Nothing has changed. That is the damning verdict of Doreen Lawrence three years after the Macpherson report. That report was into the police handling of the 1993 racist murder of Doreen's son, black teenager Stephen Lawrence.
The report exposed institutional racism throughout the police. It was supposed to signal a new chapter in the fight against racism in Britain, with promises from politicians and police that things would change. But Doreen Lawrence said last Saturday, 'We as black people are still on the outside looking in. 'That has not changed since the report came out.'
She was speaking at a 300-strong conference on fighting institutional racism in London. It was organised by the National Assembly Against Racism. People at the conference were shocked by Doreen Lawrence's revelation that 'I am bringing somebody here to protect my safety because of the racist hate mail that is being sent to this conference.'
And they heard her argue, 'Since the report was published I've been to many meetings and been told that the recommendations are being implemented. I can't say that I've noticed any vast improvements. There are people who are just biding their time. It didn't take long before police officers began to blame the Lawrence report for stopping officers from doing their job. How long are the police going to use this as an excuse?'
Many people in the audience were attending their first anti-racist conference. A number of people there voiced their alarm at the attempts by politicians to repackage racism in the wake of the riots last year in Bradford, Burnley and Oldham.

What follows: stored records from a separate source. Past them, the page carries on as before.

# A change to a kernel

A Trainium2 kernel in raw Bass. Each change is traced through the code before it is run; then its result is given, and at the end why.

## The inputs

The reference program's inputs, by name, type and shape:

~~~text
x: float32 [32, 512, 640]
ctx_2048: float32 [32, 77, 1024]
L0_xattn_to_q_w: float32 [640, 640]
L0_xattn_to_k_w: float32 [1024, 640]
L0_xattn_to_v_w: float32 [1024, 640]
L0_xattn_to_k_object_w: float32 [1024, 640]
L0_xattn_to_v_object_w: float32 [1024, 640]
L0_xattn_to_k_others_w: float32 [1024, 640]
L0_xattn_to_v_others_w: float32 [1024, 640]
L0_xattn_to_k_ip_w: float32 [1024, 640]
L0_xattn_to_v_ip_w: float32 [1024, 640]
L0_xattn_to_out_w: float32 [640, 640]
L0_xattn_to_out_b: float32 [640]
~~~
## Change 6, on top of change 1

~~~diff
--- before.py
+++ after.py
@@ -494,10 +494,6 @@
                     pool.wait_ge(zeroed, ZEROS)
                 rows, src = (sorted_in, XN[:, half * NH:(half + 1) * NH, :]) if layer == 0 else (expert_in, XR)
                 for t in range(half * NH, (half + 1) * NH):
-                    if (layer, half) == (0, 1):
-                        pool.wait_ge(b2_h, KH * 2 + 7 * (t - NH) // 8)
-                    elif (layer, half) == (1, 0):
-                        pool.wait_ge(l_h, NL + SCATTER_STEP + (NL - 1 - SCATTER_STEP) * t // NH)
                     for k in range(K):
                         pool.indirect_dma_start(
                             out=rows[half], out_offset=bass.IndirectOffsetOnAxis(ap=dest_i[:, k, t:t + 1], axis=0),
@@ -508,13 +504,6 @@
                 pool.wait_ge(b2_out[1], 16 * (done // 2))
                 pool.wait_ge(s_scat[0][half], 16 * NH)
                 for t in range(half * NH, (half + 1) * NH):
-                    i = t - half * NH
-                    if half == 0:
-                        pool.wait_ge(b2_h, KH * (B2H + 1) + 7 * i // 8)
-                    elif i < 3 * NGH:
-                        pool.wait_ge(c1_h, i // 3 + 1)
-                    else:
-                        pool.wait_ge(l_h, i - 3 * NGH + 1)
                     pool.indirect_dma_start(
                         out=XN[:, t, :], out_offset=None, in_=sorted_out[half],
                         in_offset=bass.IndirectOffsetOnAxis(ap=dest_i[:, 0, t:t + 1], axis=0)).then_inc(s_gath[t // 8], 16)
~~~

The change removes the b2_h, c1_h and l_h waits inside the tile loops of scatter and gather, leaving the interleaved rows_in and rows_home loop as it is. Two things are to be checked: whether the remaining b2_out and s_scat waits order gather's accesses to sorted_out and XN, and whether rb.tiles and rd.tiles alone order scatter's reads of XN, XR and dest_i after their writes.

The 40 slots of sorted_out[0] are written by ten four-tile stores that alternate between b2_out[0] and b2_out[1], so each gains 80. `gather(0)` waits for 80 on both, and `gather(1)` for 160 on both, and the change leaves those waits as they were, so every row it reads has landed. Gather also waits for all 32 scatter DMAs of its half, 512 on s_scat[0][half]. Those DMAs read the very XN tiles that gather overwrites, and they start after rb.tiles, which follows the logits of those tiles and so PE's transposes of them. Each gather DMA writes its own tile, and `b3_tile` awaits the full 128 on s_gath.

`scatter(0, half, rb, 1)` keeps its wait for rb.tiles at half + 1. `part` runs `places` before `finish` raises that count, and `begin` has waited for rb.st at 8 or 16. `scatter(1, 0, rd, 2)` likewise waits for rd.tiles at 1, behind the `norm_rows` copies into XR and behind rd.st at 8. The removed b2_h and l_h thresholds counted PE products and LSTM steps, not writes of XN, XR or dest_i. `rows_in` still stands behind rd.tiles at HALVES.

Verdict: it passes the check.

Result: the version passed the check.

Among the speakers who addressed the conference were mayor of London Ken Livingstone and Labour Euro MP Claude Moraes. Ravi Chand, chair of the Black Police Association, highlighted the orchestrated backlash in the police force in the wake of the Macpherson report. He spelt out how black and ethnic minority officers are singled out, bullied and disciplined.
Ravi Chand said, 'If that's how they treat fellow officers, how do they treat the public? Most victims of racist crime are told by the Crown Prosecution Service that they do not have enough evidence to prosecute. In one case two weeks ago a black family called the police when their door was being kicked in by racists. Members of the family were beaten up. The police didn't turn up-the scene of crime team didn't turn up for three days.'
Sheila Sylvester, the mother of Roger Sylvester, also gave a chilling reminder of how black people can be treated when they come in contact with the police. Roger Sylvester died in police custody in Tottenham in north London in January 1999.
Three years after Roger's death his family are still demanding full disclosure of the details surrounding it, the suspension of the eight officers involved and a public inquiry. Everyone at the conference was united in their opposition to the New Labour government's latest proposals on asylum, immigration and citizenship.
A speaker who attacked the home secretary, David Blunkett, for making speeches which racists have cheered won the warmest applause of the day. Nick Hardwick from the Refugee Council also won loud applause when he condemned the government's detention and imprisonment of refugees.
And with less than ten weeks to go before the local council elections in England, appeals were made by Anti Nazi League activists. They had been out campaigning in Oldham, one of the towns where the Nazi BNP won worrying votes at last year's general election. The Nazis are hoping to build, and to win votes in the council elections on 2 May.
The anti-Nazi activists stressed the urgency of getting increased numbers of people out on the streets in Oldham, and in Bradford, Burnley and elsewhere, to ensure the BNP is effectively challenged.